按位乘法和除法不适用于大数

Question

I'm trying to get this problem to work where I have to multiply 3/8 in bit and then round towards zero.

So far I have this

((((x<<1)+x)>>3)+((x>>31)&1));

The idea behind it is that the first part takes x and shifts it left 1 and adds x to get the multiplied by 3 effect and then shifts right 3 to get the divide by 8 part. Then I would add 1 if it is negative by testing to see if the sign bit is 1 (1&1 = 1) or 0 (0&1 = 0). My code won't work though, the tests are off.

Any ideas what I am doing wrong?

Answer 1

The left shifts that you use in effect shifts the individual bits as an unsigned integer so that you could wind up losing the sign bit.

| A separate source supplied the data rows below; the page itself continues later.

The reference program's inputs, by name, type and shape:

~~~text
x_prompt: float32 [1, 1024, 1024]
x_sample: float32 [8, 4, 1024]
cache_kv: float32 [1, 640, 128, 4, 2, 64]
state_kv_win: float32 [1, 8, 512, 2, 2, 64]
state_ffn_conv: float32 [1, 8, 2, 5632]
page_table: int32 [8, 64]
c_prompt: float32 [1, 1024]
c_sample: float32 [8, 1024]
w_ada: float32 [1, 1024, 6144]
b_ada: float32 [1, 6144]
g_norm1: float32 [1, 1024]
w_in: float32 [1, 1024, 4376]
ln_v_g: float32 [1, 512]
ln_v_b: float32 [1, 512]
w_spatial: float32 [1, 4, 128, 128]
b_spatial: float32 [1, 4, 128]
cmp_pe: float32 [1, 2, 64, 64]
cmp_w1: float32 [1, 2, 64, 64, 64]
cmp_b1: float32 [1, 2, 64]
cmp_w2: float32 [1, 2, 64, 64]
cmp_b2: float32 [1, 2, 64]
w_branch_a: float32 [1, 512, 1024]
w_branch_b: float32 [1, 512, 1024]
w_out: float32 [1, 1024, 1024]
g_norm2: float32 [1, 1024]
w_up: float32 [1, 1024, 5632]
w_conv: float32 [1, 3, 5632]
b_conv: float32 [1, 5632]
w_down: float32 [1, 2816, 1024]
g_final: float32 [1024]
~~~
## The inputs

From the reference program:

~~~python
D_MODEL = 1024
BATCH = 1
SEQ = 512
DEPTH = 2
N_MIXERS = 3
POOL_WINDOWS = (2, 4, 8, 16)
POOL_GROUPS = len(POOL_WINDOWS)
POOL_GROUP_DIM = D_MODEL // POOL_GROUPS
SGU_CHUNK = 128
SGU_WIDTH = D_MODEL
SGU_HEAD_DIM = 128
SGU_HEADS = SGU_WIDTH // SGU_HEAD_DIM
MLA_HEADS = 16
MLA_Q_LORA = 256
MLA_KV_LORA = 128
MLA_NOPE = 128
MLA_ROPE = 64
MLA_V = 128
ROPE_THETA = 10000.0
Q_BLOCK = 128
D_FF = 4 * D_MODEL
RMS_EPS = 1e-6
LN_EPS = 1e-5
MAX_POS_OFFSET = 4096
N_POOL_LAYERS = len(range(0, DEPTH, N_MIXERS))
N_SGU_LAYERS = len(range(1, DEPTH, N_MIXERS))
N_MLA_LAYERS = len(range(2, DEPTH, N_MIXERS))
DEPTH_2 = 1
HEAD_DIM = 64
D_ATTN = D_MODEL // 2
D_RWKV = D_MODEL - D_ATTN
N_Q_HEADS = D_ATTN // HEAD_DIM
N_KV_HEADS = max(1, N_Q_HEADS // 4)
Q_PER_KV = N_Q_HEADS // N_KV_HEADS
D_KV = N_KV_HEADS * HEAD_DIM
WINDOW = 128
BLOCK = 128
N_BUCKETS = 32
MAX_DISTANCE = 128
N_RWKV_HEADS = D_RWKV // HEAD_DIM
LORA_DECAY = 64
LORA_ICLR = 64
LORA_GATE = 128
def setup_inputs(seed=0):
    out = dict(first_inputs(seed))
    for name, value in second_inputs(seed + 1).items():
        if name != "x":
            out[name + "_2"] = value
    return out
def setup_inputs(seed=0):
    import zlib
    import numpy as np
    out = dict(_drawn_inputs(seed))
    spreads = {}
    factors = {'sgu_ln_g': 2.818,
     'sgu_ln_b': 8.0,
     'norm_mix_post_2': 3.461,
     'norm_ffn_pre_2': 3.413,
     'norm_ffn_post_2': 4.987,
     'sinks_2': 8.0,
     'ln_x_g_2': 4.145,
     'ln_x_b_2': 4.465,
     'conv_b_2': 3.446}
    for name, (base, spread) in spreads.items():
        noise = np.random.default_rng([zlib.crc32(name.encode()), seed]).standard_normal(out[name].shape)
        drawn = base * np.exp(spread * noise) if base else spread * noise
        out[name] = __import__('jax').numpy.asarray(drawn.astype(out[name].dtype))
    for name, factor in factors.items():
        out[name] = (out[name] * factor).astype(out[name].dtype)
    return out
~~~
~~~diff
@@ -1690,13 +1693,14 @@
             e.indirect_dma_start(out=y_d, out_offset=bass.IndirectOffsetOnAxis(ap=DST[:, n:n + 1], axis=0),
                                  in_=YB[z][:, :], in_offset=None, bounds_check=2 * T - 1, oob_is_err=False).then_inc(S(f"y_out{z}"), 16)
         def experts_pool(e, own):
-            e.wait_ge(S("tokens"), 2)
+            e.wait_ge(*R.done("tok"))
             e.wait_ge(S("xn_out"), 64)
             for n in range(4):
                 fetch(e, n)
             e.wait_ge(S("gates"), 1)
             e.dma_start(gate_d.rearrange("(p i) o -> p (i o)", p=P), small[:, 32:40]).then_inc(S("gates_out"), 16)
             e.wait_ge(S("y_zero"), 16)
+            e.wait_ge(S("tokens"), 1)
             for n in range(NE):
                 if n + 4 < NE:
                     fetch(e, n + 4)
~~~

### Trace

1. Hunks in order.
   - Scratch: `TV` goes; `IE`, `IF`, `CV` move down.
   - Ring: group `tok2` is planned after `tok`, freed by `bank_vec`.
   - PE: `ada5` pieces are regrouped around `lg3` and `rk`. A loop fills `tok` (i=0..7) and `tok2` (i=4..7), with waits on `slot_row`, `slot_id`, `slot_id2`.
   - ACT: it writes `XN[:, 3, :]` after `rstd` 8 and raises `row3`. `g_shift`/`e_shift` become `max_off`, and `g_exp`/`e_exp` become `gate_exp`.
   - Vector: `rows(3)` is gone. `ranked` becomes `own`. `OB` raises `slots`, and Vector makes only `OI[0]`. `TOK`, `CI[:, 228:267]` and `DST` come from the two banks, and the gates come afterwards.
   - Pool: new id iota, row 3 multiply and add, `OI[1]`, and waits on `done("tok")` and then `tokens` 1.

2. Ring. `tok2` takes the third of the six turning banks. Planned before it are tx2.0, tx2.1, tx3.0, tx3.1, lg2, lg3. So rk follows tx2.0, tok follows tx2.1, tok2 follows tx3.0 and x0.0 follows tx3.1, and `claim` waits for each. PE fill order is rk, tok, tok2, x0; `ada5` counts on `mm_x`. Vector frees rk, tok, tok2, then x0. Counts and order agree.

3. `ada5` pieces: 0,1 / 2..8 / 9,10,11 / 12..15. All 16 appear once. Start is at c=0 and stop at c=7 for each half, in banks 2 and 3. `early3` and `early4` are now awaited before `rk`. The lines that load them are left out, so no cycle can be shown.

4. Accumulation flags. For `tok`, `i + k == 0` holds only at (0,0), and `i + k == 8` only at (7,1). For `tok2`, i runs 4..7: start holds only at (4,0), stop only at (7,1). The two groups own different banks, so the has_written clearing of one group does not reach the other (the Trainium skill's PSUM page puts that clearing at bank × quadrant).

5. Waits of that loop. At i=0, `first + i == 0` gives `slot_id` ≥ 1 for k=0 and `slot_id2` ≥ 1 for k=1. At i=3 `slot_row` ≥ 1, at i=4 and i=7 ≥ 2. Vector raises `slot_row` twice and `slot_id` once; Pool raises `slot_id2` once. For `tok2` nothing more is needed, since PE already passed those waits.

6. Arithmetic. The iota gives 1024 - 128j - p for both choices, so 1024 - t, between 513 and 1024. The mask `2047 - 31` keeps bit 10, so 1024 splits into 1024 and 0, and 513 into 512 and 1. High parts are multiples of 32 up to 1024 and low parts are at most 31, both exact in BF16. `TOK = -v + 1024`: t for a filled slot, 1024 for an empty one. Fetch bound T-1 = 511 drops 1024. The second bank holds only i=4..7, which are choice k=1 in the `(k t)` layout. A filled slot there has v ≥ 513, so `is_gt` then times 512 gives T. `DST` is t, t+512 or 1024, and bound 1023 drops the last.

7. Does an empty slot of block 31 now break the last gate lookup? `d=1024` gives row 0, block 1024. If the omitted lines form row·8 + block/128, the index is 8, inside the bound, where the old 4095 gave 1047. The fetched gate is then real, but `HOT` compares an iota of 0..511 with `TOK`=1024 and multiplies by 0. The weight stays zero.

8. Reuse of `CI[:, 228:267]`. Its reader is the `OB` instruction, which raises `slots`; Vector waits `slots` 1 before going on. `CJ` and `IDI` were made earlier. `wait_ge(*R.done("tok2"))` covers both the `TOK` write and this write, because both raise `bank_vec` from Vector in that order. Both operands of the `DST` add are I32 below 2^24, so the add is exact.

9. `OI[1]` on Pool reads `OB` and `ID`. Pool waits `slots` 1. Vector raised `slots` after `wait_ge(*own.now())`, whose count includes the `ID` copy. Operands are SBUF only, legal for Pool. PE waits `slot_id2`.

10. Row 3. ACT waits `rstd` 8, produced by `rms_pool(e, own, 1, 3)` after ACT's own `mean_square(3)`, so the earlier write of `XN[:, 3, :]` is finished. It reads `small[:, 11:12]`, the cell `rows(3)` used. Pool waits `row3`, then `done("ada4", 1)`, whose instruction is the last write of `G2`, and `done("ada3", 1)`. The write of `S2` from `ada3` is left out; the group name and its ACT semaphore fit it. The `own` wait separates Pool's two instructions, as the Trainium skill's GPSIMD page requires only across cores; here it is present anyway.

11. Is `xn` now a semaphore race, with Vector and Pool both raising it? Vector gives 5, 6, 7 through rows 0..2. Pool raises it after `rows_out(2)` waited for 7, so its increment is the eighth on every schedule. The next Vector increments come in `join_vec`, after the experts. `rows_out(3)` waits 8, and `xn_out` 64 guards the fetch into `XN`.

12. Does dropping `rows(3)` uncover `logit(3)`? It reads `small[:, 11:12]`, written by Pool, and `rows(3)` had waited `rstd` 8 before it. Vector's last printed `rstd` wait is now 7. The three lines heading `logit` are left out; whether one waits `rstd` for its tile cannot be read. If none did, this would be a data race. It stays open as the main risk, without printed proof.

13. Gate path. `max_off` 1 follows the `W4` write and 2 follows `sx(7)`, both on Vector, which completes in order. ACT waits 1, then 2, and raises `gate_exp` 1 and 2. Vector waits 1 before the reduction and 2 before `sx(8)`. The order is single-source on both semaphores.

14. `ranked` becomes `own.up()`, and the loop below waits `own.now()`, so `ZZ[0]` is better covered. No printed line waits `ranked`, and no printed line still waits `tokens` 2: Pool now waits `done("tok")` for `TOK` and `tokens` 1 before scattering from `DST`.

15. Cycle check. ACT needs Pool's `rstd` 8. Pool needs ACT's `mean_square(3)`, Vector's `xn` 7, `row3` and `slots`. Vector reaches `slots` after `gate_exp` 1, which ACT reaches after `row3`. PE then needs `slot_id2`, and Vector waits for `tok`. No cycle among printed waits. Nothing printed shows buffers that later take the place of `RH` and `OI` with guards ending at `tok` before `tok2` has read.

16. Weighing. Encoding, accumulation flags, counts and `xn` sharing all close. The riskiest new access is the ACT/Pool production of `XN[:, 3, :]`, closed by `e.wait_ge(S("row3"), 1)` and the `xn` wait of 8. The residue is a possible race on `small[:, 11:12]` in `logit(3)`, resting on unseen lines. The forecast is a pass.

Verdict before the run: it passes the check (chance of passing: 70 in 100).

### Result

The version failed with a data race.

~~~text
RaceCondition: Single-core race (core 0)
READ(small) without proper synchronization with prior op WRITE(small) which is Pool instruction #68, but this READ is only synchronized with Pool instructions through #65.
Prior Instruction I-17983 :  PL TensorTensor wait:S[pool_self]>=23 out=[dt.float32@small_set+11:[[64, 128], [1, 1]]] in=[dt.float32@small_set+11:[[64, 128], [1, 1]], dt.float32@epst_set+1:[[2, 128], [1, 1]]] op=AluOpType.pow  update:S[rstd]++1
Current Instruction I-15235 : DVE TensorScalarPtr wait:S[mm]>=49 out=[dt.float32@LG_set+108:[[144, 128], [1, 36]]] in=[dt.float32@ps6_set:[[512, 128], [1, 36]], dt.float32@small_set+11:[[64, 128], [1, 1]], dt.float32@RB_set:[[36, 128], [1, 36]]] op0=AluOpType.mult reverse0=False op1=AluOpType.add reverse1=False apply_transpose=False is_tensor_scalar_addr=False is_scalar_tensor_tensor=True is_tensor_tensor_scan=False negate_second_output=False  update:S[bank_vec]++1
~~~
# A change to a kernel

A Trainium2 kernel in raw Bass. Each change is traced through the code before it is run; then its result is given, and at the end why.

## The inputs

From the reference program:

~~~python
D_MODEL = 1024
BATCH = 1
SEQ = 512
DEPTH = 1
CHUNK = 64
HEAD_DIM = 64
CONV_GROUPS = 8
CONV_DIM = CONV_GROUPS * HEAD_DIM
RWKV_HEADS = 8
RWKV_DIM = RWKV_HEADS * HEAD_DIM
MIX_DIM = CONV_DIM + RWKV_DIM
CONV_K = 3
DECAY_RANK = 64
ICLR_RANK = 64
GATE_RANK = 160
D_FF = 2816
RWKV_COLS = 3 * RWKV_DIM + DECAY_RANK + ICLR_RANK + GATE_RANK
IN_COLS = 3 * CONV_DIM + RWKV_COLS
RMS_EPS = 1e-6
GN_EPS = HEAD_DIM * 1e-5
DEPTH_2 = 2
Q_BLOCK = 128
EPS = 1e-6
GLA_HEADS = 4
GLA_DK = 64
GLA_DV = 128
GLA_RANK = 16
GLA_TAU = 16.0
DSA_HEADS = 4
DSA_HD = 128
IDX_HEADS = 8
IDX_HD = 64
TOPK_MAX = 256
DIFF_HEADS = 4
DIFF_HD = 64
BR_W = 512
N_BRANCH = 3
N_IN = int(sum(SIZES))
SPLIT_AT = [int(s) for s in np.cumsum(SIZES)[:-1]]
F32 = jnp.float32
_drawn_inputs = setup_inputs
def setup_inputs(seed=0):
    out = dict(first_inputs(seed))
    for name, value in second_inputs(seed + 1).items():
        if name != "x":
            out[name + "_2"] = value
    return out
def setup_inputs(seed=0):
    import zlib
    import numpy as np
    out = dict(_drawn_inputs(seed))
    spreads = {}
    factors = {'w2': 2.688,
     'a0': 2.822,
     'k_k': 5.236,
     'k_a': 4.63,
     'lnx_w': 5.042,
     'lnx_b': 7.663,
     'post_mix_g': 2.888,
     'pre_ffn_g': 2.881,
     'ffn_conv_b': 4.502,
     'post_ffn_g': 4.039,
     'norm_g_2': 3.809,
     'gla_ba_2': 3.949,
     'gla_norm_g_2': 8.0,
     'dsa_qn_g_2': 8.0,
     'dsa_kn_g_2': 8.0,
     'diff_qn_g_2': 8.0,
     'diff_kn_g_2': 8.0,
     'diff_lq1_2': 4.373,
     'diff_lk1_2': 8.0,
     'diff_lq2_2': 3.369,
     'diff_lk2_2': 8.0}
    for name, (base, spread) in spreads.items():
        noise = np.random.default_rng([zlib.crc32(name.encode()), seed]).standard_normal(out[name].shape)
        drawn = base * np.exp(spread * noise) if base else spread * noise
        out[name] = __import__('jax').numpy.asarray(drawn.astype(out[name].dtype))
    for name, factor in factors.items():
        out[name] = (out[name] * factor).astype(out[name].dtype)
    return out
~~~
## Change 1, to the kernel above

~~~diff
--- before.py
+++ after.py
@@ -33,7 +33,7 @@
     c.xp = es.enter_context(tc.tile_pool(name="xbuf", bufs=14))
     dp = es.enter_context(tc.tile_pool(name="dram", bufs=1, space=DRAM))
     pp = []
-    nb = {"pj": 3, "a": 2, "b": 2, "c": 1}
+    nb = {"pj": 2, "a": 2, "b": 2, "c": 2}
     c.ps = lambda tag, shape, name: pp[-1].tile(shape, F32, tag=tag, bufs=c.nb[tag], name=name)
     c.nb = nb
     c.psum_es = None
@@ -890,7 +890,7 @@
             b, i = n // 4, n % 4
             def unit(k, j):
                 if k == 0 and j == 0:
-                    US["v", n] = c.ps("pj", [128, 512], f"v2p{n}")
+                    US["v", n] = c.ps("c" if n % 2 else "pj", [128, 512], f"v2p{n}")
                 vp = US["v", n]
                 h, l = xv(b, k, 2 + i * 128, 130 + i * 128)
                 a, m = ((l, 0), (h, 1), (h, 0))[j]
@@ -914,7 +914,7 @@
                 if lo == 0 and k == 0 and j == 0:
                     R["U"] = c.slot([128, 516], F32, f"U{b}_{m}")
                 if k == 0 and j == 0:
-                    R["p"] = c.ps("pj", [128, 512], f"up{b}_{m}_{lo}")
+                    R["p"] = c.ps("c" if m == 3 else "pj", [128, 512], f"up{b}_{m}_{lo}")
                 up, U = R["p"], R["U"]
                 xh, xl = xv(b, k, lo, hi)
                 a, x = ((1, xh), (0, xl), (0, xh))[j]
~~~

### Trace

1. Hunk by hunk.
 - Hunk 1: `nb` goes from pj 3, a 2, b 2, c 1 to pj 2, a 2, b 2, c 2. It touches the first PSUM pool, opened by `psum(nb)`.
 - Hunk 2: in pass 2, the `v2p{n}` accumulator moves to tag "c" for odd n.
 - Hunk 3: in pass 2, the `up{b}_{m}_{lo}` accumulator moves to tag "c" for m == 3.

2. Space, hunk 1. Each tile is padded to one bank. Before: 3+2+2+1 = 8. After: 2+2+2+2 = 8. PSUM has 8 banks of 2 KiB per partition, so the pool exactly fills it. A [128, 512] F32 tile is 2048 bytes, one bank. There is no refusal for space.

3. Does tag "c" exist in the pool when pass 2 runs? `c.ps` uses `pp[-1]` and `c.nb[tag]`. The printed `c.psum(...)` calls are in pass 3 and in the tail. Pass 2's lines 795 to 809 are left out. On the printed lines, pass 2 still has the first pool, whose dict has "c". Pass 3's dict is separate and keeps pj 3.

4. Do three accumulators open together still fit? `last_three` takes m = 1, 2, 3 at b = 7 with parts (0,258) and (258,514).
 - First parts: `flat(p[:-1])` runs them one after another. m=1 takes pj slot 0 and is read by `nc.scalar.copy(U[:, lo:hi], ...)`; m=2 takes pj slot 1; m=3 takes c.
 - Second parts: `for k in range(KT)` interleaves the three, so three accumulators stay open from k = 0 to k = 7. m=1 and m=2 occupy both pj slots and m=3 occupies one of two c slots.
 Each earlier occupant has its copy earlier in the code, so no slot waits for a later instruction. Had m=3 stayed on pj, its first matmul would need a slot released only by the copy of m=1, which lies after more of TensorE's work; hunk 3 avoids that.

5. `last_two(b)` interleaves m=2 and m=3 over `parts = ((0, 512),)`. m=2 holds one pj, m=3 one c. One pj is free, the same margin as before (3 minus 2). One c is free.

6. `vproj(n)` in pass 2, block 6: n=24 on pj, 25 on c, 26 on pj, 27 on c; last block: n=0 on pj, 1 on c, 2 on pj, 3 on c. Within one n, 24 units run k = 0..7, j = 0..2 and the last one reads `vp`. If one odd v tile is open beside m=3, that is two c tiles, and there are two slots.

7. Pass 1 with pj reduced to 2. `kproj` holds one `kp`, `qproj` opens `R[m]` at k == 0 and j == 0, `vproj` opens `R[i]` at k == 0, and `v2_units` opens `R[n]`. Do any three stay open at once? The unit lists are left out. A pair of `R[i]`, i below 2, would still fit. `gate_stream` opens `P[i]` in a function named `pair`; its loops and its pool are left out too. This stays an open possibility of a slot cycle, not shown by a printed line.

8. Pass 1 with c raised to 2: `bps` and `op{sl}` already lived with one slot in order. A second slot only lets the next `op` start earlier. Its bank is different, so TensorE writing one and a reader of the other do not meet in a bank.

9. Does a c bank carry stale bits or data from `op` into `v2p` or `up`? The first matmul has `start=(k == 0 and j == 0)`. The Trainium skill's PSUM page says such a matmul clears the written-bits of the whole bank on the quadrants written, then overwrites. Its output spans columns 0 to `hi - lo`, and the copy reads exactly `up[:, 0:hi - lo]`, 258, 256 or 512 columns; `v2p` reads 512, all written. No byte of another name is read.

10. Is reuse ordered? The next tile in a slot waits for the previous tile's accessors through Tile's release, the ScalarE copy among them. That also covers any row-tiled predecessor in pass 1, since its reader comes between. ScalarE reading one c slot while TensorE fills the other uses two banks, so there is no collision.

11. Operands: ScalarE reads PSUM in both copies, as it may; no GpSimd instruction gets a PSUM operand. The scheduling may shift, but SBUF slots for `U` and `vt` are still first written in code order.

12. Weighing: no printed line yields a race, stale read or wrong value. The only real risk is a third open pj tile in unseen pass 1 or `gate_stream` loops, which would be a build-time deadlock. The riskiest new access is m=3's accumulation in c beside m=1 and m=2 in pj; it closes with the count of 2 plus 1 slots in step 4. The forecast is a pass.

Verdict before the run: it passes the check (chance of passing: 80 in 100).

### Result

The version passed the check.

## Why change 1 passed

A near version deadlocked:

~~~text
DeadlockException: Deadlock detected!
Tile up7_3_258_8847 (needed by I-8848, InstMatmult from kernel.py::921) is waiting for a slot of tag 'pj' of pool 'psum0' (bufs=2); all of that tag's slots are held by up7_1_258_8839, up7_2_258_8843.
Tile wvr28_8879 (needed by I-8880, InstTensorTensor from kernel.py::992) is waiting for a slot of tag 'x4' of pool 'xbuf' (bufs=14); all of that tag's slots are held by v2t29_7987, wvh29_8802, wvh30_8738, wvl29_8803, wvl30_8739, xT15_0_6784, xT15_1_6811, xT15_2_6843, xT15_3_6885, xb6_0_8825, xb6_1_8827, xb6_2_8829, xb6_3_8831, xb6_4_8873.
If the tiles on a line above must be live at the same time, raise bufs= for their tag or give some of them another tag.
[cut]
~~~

That is not what it sounds like you want. Try the multiplication to see what you should be getting against the bit shift to see what you are getting.

x *= 3.0/8.0;

Note the manual entry below showing that if the signed bit is affected the result is undefined

Left shift

The left-shift operator causes the bits in shift-expression to be shifted to the left by the number of positions specified by additive-expression. The bit positions that have been vacated by the shift operation are zero-filled. A left shift is a logical shift (the bits that are shifted off the end are discarded, including the sign bit). For more information about the kinds of bitwise shifts, see Bitwise shifts.

The following example shows left-shift operations using unsigned numbers. The example shows what is happening to the bits by representing the value as a bitset. For more information, see bitset Class.

If you left-shift a signed number so that the sign bit is affected, the result is undefined . The following example shows what happens in Visual C++ when a 1 bit is left-shifted into the sign bit position.

#include <iostream>
#include <bitset>
using namespace std;

int main() {
  short short1 = 16384;    
  bitset<16> bitset1{short2};
  cout << bitset1 << endl;  // 0100000000000000 

  short short3 = short1 << 1;
  bitset<16> bitset3{short3};  // 16384 left-shifted by 1 = -32768
  cout << bitset3 << endl;  // 100000000000000

  short short4 = short1 << 14;
  bitset<16> bitset4{short4};  // 4 left-shifted by 14 = 0
  cout << bitset4 << endl;  // 000000000000000  
}

Answer 2

You are overflowing your format by testing with the most negative number and then trying to multiply it to a larger (ie, even more negative) number.

There are various ways to fix this.

1. Use something larger like int64.
2. Use a second value to hold the overflow.
3. Split the value in half and then compute it as a polynomial.

For the one test case, you could divide first and then multiply, and it would "work", but it would fail for all the cases where you then lose bits off the right side.